• _To do_
Search the data for the word "UNITS" and copy each line that has it.

[Recorded data]
'''

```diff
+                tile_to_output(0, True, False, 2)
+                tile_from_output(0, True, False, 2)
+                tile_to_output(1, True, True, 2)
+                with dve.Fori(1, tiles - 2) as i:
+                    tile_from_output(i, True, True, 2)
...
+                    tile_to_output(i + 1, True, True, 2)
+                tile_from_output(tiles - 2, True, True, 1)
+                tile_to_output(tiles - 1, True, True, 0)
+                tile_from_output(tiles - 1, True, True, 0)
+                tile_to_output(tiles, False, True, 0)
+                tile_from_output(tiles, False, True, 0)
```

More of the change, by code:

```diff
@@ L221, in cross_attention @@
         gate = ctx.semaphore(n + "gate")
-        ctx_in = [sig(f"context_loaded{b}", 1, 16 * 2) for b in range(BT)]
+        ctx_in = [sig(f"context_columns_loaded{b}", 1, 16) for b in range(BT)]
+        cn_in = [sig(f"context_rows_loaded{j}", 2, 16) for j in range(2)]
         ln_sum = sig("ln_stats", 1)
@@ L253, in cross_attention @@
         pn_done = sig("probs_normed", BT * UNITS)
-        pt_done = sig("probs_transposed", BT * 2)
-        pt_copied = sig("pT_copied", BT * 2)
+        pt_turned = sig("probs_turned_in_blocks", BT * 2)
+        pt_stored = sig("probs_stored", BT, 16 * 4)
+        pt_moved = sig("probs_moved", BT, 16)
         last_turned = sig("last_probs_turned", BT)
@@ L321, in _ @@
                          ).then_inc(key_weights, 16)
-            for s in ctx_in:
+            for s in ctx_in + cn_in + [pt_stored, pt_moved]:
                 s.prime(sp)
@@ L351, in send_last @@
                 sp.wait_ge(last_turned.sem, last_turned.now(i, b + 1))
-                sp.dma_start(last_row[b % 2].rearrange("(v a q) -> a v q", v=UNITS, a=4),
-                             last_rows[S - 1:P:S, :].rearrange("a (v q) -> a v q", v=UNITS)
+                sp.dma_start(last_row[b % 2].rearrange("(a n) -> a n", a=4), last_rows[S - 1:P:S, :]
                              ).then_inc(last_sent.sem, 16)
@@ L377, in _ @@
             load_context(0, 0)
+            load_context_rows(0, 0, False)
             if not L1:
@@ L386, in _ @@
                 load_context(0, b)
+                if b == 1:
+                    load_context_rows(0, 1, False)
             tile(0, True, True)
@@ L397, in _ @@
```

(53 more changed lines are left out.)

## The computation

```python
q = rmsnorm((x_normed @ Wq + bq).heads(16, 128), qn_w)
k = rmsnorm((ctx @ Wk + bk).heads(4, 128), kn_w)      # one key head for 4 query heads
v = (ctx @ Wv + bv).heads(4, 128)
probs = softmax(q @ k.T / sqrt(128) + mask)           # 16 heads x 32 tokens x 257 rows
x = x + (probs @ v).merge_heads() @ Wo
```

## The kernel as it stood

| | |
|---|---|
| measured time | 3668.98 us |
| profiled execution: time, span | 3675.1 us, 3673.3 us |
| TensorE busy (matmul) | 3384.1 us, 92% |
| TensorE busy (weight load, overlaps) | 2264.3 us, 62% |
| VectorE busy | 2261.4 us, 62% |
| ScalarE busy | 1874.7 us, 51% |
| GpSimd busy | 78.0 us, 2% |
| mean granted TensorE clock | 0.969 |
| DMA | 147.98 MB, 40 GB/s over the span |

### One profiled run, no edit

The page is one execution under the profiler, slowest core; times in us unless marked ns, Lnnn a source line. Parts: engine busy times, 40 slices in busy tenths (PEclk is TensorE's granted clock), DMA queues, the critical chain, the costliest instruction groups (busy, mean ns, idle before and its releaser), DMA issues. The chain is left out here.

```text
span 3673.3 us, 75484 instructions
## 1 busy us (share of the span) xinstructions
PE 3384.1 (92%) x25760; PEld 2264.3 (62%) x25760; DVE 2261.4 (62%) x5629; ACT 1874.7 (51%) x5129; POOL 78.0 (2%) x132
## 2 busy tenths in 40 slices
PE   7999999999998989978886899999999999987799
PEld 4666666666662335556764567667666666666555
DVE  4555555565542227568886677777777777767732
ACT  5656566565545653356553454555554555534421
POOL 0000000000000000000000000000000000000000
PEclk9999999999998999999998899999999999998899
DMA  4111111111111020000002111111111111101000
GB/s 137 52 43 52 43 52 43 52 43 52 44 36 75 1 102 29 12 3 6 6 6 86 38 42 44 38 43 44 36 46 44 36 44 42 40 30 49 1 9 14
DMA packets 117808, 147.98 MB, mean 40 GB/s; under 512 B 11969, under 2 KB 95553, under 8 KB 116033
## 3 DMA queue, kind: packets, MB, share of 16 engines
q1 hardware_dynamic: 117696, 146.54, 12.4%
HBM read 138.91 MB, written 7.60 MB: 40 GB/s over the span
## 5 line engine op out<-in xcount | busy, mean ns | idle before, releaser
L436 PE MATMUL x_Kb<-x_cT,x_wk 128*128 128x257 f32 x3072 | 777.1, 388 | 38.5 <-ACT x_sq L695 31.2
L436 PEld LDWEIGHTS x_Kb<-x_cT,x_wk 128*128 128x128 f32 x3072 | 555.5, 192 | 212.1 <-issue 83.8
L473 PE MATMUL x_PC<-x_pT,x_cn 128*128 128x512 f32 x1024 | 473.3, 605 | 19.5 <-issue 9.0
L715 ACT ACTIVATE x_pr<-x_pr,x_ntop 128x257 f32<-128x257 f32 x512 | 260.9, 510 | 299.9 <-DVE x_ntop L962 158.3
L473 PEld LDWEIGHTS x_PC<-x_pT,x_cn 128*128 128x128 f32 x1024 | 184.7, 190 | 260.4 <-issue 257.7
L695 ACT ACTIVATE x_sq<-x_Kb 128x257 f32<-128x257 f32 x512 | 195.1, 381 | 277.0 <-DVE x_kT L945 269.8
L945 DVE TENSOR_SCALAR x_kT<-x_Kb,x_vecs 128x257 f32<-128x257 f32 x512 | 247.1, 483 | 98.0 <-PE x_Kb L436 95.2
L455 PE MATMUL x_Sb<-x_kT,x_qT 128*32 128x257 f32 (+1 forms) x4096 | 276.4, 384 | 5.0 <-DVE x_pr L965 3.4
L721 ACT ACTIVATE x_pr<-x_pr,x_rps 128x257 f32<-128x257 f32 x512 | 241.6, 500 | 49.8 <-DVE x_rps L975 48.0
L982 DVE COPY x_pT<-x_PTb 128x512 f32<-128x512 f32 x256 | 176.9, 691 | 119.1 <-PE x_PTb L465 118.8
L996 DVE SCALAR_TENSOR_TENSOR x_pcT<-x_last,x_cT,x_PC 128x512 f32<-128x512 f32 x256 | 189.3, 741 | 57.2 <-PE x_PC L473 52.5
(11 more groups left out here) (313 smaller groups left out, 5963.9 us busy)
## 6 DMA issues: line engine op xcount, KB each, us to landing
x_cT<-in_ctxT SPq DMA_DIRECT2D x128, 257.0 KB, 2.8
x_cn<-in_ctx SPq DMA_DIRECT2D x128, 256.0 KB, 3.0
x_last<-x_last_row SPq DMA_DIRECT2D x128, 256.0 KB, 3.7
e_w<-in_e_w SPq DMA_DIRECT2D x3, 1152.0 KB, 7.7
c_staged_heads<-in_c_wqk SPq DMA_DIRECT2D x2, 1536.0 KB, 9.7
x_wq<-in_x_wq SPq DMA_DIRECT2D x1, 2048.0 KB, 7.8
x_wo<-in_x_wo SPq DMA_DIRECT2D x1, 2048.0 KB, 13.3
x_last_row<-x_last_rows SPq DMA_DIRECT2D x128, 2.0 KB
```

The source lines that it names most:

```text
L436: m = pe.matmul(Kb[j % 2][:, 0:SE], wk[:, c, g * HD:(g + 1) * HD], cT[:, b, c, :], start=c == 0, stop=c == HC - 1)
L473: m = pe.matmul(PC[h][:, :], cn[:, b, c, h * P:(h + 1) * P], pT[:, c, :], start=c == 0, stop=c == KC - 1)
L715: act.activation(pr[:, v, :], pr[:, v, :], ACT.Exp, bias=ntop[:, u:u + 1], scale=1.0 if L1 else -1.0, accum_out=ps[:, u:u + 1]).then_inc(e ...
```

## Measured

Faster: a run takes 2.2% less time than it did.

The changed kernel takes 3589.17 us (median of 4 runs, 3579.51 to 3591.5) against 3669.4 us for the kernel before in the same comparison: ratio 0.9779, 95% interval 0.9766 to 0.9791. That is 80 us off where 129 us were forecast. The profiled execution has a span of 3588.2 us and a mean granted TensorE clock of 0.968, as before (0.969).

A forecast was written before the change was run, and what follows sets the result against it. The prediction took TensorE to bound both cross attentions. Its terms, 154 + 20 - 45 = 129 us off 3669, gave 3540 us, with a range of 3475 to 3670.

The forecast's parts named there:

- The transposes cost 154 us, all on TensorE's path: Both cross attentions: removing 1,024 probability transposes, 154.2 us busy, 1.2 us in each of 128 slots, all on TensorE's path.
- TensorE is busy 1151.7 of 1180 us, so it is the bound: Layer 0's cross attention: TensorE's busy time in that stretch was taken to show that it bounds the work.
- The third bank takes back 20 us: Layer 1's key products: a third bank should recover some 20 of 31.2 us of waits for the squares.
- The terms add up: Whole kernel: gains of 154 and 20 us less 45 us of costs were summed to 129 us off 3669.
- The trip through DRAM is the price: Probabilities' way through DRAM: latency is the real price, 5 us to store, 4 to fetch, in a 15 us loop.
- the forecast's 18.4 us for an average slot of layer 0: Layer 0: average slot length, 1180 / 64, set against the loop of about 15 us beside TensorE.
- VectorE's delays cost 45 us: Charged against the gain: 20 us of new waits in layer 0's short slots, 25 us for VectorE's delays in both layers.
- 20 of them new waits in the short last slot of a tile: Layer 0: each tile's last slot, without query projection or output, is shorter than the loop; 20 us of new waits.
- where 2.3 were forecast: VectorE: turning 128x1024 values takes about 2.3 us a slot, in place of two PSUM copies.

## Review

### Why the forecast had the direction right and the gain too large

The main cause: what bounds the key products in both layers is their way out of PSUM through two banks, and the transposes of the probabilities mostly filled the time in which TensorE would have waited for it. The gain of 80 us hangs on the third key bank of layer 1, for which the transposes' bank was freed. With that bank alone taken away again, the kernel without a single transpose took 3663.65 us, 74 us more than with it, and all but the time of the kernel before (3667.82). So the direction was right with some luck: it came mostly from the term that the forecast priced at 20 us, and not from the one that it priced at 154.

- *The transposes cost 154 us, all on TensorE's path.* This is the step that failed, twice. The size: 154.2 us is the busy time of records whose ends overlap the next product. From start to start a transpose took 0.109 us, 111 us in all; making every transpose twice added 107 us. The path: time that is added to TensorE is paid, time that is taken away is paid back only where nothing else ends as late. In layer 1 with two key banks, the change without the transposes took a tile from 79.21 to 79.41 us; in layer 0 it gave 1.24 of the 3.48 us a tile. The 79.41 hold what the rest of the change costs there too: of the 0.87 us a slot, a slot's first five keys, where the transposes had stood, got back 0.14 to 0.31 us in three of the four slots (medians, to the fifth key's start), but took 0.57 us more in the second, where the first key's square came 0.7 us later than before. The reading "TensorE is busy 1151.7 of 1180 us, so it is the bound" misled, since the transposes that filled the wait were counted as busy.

'''

• _Solution to the exercise_
         pn_done = sig("probs_normed", BT * UNITS)
-                sp.dma_start(last_row[b % 2].rearrange("(v a q) -> a v q", v=UNITS, a=4),
-                             last_rows[S - 1:P:S, :].rearrange("a (v q) -> a v q", v=UNITS)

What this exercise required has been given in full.